Absol.: quom verba facis, subsequere, Plaut. Most. 3, 2, 116: Caesar equitatu praemisso sequebatur omnibus copiis, Caes. B. G. 2, 19; cf. id. ib. 2, 11; 5, 18; Liv. 27, 31 al.: subsequitur, pressoque legit vestigia gressu, Ov. M. 3, 17: subsequiturque manus, id. F. 2, 336.

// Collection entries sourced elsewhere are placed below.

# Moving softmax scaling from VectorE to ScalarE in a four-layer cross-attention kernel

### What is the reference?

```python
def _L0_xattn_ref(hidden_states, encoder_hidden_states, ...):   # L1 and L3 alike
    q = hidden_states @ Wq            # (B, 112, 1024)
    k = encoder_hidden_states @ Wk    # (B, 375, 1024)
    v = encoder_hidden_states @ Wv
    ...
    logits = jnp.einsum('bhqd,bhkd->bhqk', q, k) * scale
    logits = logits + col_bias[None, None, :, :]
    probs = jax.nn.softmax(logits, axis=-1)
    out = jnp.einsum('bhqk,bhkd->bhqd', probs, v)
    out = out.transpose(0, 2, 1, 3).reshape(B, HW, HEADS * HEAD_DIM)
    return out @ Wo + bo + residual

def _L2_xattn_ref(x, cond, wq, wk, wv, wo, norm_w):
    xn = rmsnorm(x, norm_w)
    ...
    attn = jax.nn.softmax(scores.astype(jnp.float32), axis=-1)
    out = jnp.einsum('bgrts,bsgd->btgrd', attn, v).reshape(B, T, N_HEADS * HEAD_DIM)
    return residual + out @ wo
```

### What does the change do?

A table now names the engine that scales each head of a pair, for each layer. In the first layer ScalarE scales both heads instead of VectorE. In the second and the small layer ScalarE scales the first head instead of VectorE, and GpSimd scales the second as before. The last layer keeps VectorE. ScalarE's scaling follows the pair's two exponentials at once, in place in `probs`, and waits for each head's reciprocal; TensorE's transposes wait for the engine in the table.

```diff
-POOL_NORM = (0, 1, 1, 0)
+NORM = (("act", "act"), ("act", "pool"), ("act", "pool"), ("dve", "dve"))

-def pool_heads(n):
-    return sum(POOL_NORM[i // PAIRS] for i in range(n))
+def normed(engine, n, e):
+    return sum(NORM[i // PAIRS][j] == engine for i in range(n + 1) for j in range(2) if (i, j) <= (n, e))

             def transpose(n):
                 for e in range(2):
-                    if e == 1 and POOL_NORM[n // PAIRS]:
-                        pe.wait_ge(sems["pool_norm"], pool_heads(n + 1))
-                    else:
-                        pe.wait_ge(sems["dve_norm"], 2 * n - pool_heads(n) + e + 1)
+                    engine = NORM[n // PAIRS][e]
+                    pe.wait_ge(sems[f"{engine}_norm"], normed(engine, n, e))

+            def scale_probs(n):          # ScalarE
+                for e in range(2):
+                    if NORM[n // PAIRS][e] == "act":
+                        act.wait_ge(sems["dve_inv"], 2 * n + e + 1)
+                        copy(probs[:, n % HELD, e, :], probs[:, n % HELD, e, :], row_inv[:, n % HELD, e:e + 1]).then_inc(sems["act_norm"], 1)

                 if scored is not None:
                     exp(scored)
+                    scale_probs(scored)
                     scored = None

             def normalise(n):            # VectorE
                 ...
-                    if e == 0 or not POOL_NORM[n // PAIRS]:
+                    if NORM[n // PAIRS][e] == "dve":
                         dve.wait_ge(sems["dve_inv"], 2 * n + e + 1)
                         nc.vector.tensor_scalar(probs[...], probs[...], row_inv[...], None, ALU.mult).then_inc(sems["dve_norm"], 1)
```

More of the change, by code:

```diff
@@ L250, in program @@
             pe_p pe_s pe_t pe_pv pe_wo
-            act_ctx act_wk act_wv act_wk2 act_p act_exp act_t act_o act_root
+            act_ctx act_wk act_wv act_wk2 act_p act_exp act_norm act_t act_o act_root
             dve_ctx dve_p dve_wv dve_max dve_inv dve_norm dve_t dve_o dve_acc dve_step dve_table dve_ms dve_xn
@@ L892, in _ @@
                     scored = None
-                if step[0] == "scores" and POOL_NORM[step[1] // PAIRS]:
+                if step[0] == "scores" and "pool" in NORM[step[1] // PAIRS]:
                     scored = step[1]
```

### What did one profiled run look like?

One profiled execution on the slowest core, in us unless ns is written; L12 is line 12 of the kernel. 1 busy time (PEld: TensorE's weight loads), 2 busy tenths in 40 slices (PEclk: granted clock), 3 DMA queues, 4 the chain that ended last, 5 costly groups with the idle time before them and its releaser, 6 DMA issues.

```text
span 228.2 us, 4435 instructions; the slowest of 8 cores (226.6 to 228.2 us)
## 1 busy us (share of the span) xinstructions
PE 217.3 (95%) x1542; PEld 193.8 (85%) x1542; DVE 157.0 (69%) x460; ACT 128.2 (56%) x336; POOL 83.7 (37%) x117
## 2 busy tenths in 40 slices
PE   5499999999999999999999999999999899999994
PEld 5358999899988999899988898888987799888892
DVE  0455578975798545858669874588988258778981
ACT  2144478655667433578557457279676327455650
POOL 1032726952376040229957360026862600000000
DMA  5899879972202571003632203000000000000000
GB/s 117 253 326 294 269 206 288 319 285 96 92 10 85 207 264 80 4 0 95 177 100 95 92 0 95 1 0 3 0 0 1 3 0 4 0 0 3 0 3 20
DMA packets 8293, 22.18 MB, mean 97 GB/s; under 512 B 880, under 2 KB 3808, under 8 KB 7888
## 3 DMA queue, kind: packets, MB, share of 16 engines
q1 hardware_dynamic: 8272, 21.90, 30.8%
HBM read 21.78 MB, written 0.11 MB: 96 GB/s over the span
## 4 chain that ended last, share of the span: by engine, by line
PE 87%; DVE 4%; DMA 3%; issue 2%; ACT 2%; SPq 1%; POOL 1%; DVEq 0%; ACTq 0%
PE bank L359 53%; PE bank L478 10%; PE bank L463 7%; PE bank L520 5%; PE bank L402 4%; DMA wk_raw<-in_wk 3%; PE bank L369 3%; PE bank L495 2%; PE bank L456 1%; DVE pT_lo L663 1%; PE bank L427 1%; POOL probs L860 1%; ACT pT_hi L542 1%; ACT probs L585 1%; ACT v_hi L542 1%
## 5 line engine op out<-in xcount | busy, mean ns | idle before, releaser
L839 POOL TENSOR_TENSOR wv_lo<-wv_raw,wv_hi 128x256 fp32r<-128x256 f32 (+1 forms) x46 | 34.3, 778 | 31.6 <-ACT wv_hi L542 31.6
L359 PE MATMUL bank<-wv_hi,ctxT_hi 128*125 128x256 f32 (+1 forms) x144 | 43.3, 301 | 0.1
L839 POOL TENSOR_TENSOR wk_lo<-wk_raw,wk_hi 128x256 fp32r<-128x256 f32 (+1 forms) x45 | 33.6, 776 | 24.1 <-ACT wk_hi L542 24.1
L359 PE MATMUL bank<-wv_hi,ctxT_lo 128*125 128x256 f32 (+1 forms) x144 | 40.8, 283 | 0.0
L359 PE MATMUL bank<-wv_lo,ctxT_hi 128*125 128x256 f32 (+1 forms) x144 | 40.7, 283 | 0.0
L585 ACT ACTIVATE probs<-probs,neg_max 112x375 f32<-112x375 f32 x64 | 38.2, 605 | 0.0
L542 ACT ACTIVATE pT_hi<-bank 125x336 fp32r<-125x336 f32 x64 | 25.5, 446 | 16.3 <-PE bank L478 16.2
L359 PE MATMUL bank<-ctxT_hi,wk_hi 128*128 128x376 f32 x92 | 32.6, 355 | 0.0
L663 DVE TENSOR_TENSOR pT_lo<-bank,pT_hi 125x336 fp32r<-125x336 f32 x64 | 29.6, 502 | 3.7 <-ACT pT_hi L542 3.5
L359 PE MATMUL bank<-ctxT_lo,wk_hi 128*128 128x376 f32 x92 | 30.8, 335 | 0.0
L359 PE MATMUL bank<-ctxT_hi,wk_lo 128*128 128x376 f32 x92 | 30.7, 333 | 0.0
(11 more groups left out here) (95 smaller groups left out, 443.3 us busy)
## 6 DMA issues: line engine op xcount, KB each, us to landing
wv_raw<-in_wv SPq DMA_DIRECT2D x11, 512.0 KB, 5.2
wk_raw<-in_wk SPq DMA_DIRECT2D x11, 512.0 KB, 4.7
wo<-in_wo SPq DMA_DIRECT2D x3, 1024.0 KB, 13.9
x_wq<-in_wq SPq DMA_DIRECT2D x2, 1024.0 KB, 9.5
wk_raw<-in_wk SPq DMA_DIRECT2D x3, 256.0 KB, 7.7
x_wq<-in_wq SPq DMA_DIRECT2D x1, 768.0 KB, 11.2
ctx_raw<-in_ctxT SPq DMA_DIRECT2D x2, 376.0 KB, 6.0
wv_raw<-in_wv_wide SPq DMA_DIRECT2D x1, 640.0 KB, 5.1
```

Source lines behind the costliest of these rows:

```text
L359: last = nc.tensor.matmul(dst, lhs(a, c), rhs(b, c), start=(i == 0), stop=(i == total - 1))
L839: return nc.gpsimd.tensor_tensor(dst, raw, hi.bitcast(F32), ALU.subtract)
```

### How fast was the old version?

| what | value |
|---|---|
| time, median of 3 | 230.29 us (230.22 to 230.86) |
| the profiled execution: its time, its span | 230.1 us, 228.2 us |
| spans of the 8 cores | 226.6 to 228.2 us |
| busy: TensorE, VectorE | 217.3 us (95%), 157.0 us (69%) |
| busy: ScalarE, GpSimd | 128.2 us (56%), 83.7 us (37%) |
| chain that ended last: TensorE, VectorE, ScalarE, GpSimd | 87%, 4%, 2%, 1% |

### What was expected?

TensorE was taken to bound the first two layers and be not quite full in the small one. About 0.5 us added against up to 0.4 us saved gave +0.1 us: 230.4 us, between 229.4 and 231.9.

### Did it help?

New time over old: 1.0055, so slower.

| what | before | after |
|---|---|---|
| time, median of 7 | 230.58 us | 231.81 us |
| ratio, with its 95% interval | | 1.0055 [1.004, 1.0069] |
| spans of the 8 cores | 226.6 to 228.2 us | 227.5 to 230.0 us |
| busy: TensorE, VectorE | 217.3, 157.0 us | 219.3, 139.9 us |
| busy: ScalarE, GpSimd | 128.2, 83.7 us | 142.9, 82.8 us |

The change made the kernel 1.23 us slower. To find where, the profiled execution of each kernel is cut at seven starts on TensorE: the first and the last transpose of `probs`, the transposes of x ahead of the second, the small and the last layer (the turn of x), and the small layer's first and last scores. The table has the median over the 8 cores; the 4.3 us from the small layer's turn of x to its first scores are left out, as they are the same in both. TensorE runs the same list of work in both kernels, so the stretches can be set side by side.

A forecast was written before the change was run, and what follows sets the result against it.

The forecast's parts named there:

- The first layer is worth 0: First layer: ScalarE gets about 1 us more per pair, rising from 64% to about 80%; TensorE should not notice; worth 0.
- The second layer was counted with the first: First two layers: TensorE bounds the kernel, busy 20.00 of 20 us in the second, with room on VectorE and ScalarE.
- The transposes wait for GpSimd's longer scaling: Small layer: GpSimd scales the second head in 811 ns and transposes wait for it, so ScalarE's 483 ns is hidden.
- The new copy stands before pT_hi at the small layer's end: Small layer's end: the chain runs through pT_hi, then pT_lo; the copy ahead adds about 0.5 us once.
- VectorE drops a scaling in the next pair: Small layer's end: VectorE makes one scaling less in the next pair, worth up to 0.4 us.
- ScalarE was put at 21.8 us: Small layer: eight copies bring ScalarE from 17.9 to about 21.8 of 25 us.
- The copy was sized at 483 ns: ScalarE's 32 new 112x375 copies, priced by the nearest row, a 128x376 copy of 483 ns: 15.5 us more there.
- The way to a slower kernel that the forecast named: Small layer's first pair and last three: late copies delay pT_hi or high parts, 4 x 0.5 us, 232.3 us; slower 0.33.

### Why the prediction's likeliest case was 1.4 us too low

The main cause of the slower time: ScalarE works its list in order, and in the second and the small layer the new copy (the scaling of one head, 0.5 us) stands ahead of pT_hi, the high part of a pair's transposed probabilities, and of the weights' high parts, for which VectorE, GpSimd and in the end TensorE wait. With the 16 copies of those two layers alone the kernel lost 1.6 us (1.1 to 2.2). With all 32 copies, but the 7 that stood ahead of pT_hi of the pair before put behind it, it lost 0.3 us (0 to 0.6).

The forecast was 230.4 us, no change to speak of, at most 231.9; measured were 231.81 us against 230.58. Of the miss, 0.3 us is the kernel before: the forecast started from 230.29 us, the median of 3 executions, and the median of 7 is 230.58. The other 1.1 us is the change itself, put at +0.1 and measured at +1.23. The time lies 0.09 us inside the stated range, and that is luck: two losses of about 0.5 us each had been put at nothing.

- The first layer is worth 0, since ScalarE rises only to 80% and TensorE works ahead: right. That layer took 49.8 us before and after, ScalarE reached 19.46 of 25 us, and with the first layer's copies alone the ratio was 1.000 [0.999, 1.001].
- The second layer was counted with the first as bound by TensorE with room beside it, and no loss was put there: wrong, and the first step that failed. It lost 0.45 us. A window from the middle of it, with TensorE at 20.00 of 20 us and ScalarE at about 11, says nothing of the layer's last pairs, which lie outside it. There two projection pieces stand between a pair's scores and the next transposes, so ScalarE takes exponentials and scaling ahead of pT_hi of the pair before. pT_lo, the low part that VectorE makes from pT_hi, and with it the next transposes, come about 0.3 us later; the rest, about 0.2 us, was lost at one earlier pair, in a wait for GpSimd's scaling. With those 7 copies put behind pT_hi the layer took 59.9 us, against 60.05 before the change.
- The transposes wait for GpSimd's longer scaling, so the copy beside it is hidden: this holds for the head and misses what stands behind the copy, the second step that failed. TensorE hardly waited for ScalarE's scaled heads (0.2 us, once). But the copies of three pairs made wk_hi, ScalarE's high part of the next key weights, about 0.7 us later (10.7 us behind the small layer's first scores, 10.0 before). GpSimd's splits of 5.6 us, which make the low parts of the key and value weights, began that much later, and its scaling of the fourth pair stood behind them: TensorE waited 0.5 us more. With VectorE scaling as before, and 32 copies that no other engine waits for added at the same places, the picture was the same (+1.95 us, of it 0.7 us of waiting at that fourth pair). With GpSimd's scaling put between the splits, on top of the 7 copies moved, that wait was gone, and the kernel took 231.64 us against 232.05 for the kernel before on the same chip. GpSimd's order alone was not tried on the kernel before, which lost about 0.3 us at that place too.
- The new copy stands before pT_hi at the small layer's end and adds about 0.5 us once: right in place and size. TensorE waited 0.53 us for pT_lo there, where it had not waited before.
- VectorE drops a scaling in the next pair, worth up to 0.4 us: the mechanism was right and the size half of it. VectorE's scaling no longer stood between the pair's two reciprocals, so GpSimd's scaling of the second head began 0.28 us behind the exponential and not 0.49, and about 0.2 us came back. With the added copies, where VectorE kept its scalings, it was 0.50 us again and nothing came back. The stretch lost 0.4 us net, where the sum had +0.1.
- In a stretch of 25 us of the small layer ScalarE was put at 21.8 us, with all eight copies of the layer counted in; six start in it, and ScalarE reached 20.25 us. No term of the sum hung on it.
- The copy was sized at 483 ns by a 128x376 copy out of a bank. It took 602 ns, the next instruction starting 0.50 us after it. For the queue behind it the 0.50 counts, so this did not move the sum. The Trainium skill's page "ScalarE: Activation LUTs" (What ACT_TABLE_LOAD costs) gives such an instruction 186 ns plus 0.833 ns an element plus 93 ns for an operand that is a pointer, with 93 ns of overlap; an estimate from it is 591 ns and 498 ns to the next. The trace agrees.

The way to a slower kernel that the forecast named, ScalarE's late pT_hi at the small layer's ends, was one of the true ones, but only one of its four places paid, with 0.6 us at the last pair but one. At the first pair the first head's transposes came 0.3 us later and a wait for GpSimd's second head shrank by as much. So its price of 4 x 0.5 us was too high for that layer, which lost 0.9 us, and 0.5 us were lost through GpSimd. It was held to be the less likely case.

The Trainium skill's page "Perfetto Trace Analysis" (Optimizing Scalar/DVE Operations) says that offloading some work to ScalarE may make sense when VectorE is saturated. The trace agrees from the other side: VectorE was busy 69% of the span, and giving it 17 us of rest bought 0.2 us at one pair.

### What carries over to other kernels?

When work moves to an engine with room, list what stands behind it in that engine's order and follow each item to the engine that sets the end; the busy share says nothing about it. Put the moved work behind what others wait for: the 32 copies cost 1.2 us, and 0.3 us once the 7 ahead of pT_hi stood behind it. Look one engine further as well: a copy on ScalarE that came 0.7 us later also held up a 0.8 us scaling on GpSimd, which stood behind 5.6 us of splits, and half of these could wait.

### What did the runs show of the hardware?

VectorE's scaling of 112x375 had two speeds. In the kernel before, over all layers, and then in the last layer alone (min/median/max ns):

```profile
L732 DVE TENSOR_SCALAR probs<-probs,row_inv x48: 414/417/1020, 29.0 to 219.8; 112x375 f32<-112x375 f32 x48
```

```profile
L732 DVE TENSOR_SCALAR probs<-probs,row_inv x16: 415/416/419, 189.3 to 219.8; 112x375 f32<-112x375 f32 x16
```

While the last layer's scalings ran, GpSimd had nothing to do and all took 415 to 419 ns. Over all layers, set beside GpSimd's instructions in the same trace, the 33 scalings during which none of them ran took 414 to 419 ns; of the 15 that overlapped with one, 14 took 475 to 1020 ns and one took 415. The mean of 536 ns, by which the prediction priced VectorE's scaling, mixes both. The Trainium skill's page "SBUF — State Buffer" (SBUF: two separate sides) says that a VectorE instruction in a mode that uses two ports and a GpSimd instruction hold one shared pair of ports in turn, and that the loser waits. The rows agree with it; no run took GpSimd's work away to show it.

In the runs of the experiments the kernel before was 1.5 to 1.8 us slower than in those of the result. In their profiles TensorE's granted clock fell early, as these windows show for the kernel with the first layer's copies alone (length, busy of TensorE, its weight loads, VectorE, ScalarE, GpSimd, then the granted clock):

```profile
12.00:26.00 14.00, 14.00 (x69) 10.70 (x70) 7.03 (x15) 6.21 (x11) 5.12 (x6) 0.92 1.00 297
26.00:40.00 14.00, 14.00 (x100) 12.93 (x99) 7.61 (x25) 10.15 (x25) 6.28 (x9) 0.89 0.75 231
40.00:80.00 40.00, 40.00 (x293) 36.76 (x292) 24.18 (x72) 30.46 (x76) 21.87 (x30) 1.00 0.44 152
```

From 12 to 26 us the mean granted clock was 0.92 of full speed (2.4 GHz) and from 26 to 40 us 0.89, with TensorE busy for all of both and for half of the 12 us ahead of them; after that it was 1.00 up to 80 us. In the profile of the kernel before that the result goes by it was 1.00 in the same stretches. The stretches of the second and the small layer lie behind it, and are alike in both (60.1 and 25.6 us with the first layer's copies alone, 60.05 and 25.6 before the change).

Transf., of inanim. or abstr. subjects: (Hesperus) tum antecedens, tum subsequens, Cic. N. D. 2, 20, 53; cf.: minorem Septentrionem Cepheus a tergo subsequitur, id. ib. 2, 43, 111: digitis subsequens verba, id. de Or. 3, 59, 220; cf.: hos motus subsequi debet gestus, id. ib. 3, 59, 220: totidem subsecuti libri Tusculanarum disputationum, id. Div. 2, 1, 2; Lucr. 2, 496: si ducis consilia favor subsecutus militum foret, Liv. 8, 36: subsequenti tempore, Vell. 1, 4, 3; so, subsequenti anno, the following, next year, Plin. 11, 29, 35, § 101: proxima subsequitur, quid agas, audire voluptas, Ov. P. 2, 7, 3.

Trop., to follow after, mentally or in opinion, to follow, adhere to, comply with, conform to, imitate a person or thing; with acc.: Speusippus Platonem avunculum subsequens, Cic. N. D. 1, 13, 32; cf. id. Div. 1, 3, 6: ut locupletes omnes summum ordinem subsequantur, id. Phil. 13, 10, 23: te imitari. te subsequi student, Plin. Pan. 84, 5.—With abl.: mirifice ipse suo sermone subsecutus est humanitatem litterarum tuarum, Cic. Fam. 3, 1, 2; Liv. 8, 35; Dig. 42, 2, 6: (orationis) vim ac varietatem, Cic. Part. Or. 7, 25.—Hence, adv.: subsĕquenter, in succession, one after another, Mess. Corv. Prog. Aug. 23; Aug. Enarr. in Psa. 87.